Voila! ✅ Our Namespace got created when we are following proper labels as defined by the policy.

So this is how you can configure other policies as well as per the project needs. am not going to add more examples here as the post will be longer and eventually you might lose interest to Read it 😄

Here am going to share some links which can be useful for you to proceed you can customize them as per your needs and configure them for your cluster to make it more secure, and under control and apply proper governance across it.

GeneralPolicies:-

PodSecurityPolicies:-

Dry Run enforcement action

When rolling out new constraints to running clusters, the dry run functionality can be helpful as it enables constraints to be deployed in the cluster without making actual changes. This allows constraints to be tested in a running cluster without enforcing them. Cluster resources that are impacted by the dry run constraint are surfaced as violations in the status field of the constraint.

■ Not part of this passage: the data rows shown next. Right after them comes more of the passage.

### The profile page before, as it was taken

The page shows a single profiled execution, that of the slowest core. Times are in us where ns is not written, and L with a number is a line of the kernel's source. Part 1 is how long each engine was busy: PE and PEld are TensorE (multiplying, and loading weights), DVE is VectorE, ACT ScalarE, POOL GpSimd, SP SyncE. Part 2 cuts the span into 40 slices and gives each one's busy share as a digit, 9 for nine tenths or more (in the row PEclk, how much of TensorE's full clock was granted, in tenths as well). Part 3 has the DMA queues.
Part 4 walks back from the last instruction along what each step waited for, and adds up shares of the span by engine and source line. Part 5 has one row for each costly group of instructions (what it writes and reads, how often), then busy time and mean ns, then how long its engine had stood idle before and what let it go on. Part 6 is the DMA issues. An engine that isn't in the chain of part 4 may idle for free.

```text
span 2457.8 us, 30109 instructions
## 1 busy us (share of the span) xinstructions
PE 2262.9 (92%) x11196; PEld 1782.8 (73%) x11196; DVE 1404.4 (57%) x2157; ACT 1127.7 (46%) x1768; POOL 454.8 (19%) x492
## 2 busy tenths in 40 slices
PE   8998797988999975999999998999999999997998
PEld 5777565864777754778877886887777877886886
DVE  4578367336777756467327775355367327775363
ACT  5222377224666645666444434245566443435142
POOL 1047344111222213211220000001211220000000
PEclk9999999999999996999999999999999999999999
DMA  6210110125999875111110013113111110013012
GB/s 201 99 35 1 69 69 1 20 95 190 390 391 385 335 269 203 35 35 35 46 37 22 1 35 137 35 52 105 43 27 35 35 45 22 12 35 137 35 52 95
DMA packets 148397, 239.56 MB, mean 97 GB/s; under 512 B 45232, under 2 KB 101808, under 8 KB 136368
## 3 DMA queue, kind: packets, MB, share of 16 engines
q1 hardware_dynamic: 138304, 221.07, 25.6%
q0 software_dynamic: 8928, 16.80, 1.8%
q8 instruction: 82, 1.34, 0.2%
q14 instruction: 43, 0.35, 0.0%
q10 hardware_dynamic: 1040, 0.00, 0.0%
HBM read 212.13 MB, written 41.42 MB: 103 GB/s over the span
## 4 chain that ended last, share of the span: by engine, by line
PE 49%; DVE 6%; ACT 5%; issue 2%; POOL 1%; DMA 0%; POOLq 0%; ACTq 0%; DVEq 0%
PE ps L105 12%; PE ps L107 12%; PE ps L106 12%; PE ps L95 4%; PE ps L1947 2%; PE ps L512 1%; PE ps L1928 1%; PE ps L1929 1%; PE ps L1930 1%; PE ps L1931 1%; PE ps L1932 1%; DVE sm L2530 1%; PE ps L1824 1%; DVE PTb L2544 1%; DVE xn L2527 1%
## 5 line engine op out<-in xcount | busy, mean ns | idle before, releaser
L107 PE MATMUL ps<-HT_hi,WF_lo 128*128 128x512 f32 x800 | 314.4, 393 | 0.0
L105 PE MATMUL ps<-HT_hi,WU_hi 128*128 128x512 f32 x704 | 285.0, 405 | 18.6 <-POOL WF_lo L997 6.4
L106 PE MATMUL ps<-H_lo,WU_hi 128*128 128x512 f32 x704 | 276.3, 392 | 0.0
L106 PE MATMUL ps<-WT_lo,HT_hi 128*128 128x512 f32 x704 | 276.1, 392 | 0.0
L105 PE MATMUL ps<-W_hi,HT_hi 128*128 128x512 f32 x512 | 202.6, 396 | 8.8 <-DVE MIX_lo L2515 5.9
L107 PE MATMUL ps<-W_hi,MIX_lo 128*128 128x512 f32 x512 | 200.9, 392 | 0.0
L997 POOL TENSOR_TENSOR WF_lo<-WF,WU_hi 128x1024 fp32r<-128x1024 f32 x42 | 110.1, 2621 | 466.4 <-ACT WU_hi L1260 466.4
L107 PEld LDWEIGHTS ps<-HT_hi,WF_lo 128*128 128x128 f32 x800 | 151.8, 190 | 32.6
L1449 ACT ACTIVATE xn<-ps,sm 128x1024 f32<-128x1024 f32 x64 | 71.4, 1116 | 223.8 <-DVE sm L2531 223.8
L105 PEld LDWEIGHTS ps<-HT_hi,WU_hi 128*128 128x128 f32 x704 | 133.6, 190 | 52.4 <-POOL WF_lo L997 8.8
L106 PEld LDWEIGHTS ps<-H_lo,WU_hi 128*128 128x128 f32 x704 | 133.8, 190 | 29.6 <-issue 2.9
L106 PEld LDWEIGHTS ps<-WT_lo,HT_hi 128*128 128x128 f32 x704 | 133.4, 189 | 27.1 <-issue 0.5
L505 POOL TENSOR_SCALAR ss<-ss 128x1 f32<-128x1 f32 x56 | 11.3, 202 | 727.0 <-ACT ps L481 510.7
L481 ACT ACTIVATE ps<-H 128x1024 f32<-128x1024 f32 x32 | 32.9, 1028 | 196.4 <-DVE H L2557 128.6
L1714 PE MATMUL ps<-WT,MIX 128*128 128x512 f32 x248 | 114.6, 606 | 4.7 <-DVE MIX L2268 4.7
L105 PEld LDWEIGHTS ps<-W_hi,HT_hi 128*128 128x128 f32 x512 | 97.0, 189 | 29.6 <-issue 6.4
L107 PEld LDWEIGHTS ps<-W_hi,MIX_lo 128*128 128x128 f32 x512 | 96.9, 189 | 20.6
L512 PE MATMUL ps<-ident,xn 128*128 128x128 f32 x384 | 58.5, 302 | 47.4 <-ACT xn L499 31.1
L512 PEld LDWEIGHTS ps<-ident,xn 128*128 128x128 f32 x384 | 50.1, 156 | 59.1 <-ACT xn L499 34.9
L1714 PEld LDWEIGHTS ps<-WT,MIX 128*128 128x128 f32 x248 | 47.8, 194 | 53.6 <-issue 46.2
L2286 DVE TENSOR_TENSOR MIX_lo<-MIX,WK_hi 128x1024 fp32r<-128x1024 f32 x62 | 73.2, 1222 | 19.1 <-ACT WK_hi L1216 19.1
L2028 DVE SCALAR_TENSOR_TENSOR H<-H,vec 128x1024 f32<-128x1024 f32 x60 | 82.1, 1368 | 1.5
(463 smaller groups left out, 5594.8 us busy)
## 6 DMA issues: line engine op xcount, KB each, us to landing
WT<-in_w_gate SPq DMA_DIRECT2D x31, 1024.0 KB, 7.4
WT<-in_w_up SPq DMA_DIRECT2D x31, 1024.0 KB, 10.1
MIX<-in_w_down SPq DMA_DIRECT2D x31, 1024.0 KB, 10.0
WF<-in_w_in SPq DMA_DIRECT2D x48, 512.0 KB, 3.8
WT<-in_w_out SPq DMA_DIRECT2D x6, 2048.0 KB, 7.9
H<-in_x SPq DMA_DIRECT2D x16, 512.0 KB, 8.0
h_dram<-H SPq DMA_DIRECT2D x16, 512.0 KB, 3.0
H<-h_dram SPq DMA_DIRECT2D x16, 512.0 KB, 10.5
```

To use the dry run feature, add enforcementAction: dryrun to the constraint spec to ensure no actual changes are made as a result of the constraint. By default, enforcementAction is set to deny as the default behavior is to deny admission requests with any violation.

Warn enforcement action

Warn enforcement action offers the same benefits as a dry run, such as testing constraints without enforcing them. In addition to this, it will also provide immediate feedback on why that constraint would have been denied.

Config Resource

The config resource can be used to exclude namespaces, and sync resources from certain processes for all constraints in the cluster. An asterisk can be used for wildcard matching (e.g. kube-*). To exclude namespaces at a constraint level, use excludedNamespaces the instead.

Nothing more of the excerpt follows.